LA: "Grew up in a very small resort town in Lake George, New York in the Adirondack Mountains. Played everything growing up. Growing up, really, I was a downhill ski racer. Very different. Recreational kid. Just played. My family got me into downhill ski racing at a very early age. Skied all through high school, then played soccer at a very early age. Played softball. Always made the all-star team. Then a very small town so really they didn't have varsity sports till the ninth grade. Then I had to make a decision. Played volleyball in ninth through 12th, played very well. I was a pretty good volleyball player. Still skied and then played softball. It wasn't until I finished my tenth grade year, I pitched slingshot. Pitched and played shortstop and all I did when I wound up was just threw it as hard as I possibly could. No technique whatsoever. And I went to the New York state championships in Albany after my 10th grade season and saw my first windmill pitcher. So this was in 1991. Saw my first windmill pitcher and I went to my high school coach and I said 'I want to do that.' And she said, 'Okay, let's find a camp.' And I went to a camp, UCONN coach coach Karen Mullins was there and a couple other great Northeast coaches and I learned how to pitch windmill. Then went out and we won a state championship my junior year in high school and I just absolutely fell in love with it and realized I was really good.

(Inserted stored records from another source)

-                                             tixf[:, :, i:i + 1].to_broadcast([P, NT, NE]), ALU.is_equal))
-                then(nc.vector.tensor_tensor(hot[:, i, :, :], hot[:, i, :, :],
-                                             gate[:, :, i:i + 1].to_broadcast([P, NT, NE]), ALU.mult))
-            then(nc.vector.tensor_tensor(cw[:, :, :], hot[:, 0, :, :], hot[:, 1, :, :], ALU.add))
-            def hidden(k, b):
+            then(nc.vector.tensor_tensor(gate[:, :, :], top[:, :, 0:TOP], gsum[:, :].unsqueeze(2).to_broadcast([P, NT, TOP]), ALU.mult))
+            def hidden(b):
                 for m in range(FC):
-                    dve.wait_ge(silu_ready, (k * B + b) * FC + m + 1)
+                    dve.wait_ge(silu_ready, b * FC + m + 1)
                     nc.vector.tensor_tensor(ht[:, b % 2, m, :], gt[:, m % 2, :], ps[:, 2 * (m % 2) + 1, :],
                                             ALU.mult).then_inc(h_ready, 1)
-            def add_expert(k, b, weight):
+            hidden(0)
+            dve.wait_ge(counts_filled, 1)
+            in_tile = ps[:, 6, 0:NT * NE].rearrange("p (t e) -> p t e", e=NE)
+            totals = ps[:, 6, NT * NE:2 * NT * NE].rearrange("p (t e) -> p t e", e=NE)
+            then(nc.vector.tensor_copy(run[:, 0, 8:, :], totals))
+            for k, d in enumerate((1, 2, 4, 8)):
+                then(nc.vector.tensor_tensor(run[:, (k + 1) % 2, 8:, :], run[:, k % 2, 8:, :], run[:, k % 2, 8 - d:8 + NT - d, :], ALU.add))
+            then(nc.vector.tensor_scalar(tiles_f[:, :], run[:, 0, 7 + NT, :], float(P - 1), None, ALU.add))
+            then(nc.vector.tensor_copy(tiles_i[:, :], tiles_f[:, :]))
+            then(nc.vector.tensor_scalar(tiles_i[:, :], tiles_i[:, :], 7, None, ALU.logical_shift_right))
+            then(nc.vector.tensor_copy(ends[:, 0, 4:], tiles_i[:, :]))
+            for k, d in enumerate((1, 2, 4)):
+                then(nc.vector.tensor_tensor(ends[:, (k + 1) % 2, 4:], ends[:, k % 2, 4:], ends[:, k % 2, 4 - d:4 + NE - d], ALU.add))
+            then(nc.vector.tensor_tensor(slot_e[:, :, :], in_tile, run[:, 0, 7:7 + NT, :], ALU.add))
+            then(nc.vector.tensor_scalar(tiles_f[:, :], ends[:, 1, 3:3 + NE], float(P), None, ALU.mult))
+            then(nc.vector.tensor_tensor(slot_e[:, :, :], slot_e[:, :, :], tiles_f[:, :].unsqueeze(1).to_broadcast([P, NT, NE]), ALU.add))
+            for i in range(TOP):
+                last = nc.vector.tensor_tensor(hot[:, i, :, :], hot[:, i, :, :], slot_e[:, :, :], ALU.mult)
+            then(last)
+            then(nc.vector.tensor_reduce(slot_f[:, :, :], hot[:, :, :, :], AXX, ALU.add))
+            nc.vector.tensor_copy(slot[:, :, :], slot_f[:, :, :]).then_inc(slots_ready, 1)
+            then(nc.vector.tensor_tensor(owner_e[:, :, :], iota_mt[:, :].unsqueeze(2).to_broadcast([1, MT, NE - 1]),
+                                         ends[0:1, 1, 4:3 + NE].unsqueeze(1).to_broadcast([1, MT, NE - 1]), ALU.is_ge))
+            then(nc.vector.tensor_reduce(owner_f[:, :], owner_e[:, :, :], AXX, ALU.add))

At that camp, another player went up to me and said 'What ASA travel ball team do you play on?' I said, 'What's that? I don't know what ASA is.' She said, 'You can play in college. You need to find a travel ball team.' So got on a travel team, had to commute an hour to Albany from Lake George and there I got recruited. Ended up playing Division Two softball at Gannon University in Erie, Pennsylvania. Went because I was a physical therapy major and it was one of the few schools in the country where I could play ball all four years and still get a degree as a physical therapist. It was an automatic Master's program. I didn't have to do internships during my career. I wanted to play ball for four years and that's really what I wanted to do. In my head, it was physical therapy is going to pay the bills and I'm going to have a paycheck and softball's going to be my passion. And I knew I always had the game. And then when I realized that I could actually make a profession out of coaching softball, that kind of took me down the path I am now.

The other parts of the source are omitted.